═══ Input data ═══

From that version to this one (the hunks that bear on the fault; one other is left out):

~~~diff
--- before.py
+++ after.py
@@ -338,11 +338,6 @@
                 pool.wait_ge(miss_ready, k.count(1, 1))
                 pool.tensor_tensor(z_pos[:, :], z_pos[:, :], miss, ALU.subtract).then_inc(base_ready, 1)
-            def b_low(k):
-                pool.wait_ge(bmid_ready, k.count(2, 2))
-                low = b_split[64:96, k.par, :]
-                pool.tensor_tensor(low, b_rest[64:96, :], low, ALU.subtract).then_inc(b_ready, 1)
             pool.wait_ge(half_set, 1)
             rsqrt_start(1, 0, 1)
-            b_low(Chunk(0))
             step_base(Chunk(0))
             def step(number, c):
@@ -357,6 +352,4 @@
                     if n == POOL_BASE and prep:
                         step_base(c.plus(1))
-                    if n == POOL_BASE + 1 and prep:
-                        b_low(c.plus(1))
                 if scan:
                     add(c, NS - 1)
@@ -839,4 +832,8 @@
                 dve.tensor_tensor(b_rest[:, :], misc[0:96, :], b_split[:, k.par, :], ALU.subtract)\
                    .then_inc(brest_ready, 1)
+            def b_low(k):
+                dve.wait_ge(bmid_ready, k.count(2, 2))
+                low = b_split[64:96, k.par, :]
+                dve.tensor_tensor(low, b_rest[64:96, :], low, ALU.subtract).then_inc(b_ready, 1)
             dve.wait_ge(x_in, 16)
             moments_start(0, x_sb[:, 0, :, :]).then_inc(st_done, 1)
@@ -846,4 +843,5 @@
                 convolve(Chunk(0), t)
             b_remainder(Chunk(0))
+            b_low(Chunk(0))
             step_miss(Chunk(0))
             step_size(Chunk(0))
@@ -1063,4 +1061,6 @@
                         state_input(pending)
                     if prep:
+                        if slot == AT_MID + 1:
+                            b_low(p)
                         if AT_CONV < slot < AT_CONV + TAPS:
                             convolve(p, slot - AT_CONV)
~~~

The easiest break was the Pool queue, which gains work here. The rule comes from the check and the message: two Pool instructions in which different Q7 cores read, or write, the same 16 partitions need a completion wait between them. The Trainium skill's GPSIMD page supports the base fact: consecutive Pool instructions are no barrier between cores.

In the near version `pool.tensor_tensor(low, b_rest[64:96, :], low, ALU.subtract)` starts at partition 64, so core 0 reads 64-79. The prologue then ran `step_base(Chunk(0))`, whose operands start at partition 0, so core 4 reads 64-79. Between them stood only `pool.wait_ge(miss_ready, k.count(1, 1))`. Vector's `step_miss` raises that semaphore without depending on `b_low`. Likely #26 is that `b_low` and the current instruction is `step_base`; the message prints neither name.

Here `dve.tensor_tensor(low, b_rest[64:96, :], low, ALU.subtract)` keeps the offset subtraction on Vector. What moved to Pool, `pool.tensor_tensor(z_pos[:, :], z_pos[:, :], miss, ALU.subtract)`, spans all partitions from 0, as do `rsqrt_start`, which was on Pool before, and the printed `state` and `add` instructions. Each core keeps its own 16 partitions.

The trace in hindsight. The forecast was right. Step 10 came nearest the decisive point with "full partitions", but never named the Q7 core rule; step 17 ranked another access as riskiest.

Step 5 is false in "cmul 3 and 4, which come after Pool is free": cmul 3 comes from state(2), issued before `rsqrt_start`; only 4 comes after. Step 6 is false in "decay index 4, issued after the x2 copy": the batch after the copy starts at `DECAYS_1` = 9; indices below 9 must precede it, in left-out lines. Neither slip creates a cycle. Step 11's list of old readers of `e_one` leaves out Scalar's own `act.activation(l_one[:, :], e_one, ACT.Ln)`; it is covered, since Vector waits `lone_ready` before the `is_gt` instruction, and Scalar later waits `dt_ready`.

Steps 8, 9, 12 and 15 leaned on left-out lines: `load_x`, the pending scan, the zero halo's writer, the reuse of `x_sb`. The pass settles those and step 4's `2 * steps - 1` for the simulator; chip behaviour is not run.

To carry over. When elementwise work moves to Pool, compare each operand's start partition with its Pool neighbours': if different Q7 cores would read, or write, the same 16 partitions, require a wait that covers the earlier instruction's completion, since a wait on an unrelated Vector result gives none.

═══
═══ Input data ═══

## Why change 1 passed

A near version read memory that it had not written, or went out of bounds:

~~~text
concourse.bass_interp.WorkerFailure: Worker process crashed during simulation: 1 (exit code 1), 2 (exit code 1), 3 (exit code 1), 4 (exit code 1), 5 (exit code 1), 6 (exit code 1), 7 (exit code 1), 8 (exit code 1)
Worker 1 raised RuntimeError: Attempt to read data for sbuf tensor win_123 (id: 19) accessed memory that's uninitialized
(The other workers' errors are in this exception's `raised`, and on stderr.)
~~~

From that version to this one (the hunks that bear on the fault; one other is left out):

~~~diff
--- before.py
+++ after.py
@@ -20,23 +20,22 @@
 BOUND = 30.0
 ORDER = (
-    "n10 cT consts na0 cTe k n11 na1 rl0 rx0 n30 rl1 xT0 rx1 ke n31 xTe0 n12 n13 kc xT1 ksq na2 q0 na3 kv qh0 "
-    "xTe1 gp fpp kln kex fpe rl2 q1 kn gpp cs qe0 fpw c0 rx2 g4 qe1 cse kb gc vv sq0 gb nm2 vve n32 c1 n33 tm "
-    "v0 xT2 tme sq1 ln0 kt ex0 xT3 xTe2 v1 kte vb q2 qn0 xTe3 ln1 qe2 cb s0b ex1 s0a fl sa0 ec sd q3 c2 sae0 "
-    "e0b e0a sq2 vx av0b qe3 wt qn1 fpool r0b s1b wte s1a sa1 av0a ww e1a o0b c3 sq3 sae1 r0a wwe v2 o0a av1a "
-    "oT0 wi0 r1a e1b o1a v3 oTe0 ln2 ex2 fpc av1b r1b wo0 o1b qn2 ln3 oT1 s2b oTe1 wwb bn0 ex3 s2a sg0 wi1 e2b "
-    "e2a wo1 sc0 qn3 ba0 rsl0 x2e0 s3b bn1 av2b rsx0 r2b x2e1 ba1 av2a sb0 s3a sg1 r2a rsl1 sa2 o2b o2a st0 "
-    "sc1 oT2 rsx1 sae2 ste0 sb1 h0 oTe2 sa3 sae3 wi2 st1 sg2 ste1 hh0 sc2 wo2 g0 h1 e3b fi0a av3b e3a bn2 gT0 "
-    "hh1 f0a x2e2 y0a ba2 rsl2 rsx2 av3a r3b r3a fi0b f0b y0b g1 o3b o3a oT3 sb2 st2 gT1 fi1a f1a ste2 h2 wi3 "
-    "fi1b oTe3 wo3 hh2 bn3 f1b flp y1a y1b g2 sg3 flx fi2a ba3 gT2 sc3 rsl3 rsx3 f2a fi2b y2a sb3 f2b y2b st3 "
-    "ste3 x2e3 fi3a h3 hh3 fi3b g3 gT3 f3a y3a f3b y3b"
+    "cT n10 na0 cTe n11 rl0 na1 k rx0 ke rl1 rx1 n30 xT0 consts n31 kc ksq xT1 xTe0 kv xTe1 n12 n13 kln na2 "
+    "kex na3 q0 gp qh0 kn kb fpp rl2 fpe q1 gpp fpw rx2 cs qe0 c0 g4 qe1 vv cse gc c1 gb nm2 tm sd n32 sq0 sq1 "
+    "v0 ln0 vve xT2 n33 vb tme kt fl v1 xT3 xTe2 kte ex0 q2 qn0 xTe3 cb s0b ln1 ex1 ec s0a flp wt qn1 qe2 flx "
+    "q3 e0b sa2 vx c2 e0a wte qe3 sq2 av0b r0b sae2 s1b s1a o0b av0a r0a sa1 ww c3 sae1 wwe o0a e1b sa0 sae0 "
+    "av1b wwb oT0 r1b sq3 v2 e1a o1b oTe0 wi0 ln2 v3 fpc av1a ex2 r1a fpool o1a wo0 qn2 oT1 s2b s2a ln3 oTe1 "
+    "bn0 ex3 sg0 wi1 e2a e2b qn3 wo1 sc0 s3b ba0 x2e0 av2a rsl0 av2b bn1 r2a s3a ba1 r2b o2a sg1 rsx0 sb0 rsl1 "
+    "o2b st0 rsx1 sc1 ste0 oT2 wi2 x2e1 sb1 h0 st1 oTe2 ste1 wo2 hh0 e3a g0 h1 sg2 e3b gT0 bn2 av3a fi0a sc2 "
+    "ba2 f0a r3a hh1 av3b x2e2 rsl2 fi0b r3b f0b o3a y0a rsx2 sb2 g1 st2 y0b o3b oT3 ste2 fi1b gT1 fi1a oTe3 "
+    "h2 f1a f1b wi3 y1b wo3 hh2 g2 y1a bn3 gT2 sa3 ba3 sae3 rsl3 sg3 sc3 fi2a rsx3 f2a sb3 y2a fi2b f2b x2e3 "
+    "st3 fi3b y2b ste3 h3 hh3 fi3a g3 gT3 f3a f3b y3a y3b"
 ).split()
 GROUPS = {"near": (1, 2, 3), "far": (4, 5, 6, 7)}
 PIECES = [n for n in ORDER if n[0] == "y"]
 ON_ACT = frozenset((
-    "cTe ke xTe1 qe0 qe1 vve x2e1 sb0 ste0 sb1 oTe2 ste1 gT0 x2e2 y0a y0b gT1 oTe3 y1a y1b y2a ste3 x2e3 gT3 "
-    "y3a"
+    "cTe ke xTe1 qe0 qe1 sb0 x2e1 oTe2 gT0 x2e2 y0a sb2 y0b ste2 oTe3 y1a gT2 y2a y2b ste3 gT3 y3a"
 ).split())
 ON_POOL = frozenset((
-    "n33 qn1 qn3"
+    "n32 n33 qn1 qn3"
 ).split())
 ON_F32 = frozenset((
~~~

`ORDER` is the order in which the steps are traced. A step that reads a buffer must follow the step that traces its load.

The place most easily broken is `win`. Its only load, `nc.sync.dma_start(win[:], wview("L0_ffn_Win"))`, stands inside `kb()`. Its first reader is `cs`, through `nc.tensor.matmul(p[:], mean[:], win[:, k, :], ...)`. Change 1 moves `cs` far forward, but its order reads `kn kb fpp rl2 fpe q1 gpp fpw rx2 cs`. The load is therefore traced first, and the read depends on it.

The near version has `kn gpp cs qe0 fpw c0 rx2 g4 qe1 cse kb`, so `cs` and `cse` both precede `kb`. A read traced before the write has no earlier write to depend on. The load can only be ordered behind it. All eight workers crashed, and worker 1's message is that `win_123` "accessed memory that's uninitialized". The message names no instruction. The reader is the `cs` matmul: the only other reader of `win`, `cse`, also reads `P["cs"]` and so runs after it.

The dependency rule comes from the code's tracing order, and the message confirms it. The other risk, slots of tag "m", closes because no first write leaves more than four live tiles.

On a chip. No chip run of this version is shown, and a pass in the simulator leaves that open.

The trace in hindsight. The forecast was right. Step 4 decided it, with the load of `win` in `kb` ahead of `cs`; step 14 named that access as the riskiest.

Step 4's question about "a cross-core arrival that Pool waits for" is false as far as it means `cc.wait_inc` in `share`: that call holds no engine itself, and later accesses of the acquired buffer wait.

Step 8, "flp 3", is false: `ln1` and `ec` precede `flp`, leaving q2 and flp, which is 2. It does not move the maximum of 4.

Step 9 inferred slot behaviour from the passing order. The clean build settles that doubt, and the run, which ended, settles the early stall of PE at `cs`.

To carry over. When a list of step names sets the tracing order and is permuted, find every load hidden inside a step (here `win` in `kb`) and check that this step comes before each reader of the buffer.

═══

Task to complete = If a line of the records above holds the word "riskiest", show it.

Written response =
The trace in hindsight. The forecast was right. Step 10 came nearest the decisive point with "full partitions", but never named the Q7 core rule; step 17 ranked another access as riskiest.
The trace in hindsight. The forecast was right. Step 4 decided it, with the load of `win` in `kb` ahead of `cs`; step 14 named that access as the riskiest.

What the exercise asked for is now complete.